Two different baselines were used in this study: (i) the long-term study baseline was used to assess changes during the study and (ii) the pretreatment baseline was used to assess changes from the core study baseline when patients were not on antihypertensive therapy. The pretreatment baseline was used for most of the analyses because of the persistence of the BP-lowering effect of aliskiren after the 1-week washout period between the trials as shown in Table 1. This effect was pronounced in the patients subsequently treated with aliskiren monotherapy and has also been observed in non-Japanese populations with mild-to-moderate hypertension.10, 14, 15

In large clinical studies, approximately two-thirds of patients required the combination therapy to achieve BP control.17, 18 In contrast, in this study more than half the patients on the aliskiren monotherapy achieved BP control, whereas the remaining patients required the optional addition of a diuretic or a CCB. Overall, 84 patients (68 patients from <65 years age group and 16 patients from 65 years age group) achieved BP goal according to the Japanese Society of Hypertension guidelines, and over 70% of the patients responded to aliskiren in this study. Similar responder rates were observed in other studies comparing aliskiren with ramipril (being the most commonly used ACEI outside Japan) in hypertensive patients and in a diabetic population with hypertension.10, 19

There were no deaths during the study and few SAEs were reported, although a possible relation to the study drug could not be excluded for three patients. The incidence of AEs was similar for both aliskiren monotherapy and aliskiren in combination with a CCB/diuretic.

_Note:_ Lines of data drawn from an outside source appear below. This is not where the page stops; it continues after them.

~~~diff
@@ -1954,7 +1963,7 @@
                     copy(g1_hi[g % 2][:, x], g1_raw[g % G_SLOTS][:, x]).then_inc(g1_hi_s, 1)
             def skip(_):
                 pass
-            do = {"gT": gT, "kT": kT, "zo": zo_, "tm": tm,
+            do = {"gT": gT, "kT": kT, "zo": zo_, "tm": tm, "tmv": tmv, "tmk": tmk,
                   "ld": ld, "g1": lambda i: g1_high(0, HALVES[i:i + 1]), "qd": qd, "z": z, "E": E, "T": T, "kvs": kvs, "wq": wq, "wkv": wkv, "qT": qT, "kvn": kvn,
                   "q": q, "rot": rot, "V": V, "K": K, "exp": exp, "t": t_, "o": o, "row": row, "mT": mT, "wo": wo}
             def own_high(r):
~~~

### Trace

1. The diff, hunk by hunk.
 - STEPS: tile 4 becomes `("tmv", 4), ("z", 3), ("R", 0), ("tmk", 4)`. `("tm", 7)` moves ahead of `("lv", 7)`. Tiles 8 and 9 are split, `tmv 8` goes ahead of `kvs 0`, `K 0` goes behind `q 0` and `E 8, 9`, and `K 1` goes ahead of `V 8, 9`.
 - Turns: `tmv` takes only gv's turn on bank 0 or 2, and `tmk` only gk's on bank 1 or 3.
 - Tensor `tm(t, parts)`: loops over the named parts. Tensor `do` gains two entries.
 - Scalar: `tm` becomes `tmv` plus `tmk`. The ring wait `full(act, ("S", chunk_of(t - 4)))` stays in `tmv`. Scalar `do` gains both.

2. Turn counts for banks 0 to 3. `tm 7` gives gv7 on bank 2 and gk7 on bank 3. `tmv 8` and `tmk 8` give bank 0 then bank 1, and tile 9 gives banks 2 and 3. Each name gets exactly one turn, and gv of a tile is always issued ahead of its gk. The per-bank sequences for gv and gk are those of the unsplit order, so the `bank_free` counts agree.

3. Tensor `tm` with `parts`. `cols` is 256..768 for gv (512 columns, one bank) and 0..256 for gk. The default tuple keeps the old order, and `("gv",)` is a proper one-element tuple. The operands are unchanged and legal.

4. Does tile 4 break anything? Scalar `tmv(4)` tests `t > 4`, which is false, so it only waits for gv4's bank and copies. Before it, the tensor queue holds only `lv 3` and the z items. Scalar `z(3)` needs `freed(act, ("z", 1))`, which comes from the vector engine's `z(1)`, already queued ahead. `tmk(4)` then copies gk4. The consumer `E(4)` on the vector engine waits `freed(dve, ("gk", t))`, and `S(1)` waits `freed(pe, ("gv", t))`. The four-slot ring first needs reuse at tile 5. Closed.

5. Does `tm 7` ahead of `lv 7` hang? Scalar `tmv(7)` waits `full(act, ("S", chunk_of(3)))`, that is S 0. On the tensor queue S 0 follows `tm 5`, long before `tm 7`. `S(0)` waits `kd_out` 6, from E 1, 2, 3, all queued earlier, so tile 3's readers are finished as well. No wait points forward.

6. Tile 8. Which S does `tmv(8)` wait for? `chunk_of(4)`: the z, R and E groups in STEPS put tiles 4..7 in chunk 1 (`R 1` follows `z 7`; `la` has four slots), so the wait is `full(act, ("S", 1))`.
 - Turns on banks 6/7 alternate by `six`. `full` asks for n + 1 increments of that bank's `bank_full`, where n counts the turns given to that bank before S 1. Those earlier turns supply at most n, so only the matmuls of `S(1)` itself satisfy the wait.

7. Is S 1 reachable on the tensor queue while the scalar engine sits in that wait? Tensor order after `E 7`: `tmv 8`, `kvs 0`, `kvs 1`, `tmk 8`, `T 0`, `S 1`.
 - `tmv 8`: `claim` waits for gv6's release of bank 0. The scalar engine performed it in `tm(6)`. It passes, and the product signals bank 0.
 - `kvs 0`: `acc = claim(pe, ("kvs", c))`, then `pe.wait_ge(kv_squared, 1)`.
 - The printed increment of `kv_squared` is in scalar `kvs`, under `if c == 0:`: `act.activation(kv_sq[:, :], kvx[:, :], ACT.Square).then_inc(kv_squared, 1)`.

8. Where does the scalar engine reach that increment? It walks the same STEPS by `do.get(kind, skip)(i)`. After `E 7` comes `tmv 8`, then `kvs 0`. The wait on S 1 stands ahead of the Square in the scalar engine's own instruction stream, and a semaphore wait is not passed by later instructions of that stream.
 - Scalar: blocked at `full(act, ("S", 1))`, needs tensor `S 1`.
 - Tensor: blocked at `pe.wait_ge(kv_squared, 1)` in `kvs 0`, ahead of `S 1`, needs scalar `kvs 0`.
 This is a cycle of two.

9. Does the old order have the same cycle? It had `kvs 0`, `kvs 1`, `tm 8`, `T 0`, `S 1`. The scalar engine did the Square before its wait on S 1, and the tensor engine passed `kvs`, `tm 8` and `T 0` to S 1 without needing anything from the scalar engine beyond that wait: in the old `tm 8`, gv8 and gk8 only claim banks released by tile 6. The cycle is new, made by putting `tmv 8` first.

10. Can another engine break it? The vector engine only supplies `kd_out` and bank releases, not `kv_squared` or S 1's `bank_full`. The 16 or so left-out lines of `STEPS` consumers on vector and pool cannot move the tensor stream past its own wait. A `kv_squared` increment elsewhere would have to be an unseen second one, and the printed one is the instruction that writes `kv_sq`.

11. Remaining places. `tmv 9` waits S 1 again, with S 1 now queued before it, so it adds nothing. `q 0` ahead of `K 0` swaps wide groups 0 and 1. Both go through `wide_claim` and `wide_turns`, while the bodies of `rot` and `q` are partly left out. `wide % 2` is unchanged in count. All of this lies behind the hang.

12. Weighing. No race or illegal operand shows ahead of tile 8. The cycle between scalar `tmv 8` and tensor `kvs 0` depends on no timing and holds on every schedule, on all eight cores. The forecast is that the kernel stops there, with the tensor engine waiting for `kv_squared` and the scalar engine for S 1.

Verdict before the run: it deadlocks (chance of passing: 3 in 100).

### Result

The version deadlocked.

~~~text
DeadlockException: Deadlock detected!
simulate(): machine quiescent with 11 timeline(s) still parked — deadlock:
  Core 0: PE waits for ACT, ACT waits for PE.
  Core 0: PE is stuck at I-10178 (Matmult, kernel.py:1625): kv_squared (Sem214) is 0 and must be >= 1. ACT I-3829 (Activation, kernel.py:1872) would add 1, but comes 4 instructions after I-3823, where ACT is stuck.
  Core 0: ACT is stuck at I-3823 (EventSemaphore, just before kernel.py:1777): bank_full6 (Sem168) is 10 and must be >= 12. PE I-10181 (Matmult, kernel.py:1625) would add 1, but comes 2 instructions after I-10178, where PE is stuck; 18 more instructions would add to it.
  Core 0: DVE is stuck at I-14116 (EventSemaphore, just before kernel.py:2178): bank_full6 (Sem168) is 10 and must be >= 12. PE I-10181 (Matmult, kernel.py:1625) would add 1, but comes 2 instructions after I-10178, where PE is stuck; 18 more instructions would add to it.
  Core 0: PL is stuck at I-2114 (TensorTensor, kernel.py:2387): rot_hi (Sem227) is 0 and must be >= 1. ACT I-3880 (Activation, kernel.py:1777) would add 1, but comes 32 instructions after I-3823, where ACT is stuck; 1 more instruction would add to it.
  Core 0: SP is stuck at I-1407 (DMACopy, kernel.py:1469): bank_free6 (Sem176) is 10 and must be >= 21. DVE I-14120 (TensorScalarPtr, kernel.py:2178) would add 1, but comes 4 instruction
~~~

The results from this study were consistent with those of the previous studies where aliskiren showed tolerability comparable to placebo at doses up to 300 mg o.d. and had a safety profile equivalent to the ARBs.20, 21 Similar results were observed in a pooled analysis of data from eight randomized, multicenter studies (8570 patients with mild-to-moderate hypertension), wherein aliskiren showed tolerability comparable to placebo.22 The commonly reported AEs with aliskiren were headache, nasopharyngitis, and diarrhea, and these AEs were not significantly different from placebo.22 Interestingly, a greater number of patients (93%) in the aliskiren 150 mg group completed the study as compared with those in the aliskiren 75 mg group (85%) mainly because of discontinuations due to side effects. A similar trend has been observed in previous studies in non-Japanese populations.21, 23, 24 The difference may relate to effects caused by the underlying hypertensive state rather than drug-related effects.

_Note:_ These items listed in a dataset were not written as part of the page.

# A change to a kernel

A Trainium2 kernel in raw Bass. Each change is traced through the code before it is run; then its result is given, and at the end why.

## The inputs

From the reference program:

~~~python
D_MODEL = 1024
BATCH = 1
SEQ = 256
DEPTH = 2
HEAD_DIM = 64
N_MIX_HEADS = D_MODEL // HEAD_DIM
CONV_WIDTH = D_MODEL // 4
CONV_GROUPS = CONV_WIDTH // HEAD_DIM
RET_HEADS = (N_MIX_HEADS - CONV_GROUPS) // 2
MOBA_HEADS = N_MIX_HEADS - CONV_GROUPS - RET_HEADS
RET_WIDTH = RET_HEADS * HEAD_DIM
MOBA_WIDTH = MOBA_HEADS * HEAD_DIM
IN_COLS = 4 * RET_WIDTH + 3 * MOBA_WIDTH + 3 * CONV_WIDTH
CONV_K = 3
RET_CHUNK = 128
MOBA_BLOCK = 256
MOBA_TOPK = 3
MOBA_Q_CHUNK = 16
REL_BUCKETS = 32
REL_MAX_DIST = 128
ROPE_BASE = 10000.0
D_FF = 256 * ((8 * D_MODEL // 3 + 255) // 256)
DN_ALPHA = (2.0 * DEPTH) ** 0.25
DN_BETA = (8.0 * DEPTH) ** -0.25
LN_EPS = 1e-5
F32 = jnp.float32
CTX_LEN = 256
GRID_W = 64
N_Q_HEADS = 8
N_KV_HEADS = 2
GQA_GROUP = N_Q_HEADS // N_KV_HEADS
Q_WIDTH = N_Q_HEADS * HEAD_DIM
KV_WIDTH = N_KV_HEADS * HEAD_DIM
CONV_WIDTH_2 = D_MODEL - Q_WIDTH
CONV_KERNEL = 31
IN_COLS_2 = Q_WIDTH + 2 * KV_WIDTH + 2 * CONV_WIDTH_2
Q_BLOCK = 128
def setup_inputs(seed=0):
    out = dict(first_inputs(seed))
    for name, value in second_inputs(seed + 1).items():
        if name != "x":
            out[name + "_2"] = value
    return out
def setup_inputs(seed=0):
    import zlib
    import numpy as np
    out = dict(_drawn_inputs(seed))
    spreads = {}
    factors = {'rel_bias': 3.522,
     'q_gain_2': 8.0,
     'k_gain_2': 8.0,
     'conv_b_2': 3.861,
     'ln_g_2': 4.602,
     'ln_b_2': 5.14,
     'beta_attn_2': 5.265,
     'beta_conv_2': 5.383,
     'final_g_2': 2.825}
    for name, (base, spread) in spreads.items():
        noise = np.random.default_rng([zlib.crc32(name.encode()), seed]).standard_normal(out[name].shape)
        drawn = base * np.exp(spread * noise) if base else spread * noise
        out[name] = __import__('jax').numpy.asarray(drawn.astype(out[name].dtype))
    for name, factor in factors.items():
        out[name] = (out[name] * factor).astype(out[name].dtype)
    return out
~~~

The primary goal of treating patients with essential hypertension is to attain target BP levels, thereby reducing long-term risk of cardiovascular morbidity and mortality with minimal side effects. The results of this study showed that long-term use of aliskiren alone and aliskiren in combination with a CCB or a diuretic was well tolerated; moreover, BP goal was attained in the majority of patients. This study adds to the growing evidence that aliskiren, an oral direct renin inhibitor, is effective in the long-term control of hypertension. Further long-term and large-scale studies are needed to prove the end-organ protection benefits of aliskiren.

Conclusion

Long-term therapy with aliskiren alone or aliskiren in combination with a CCB or a diuretic in Japanese patients with hypertension was well tolerated and provided effective BP reductions that were maintained over 52 weeks of treatment.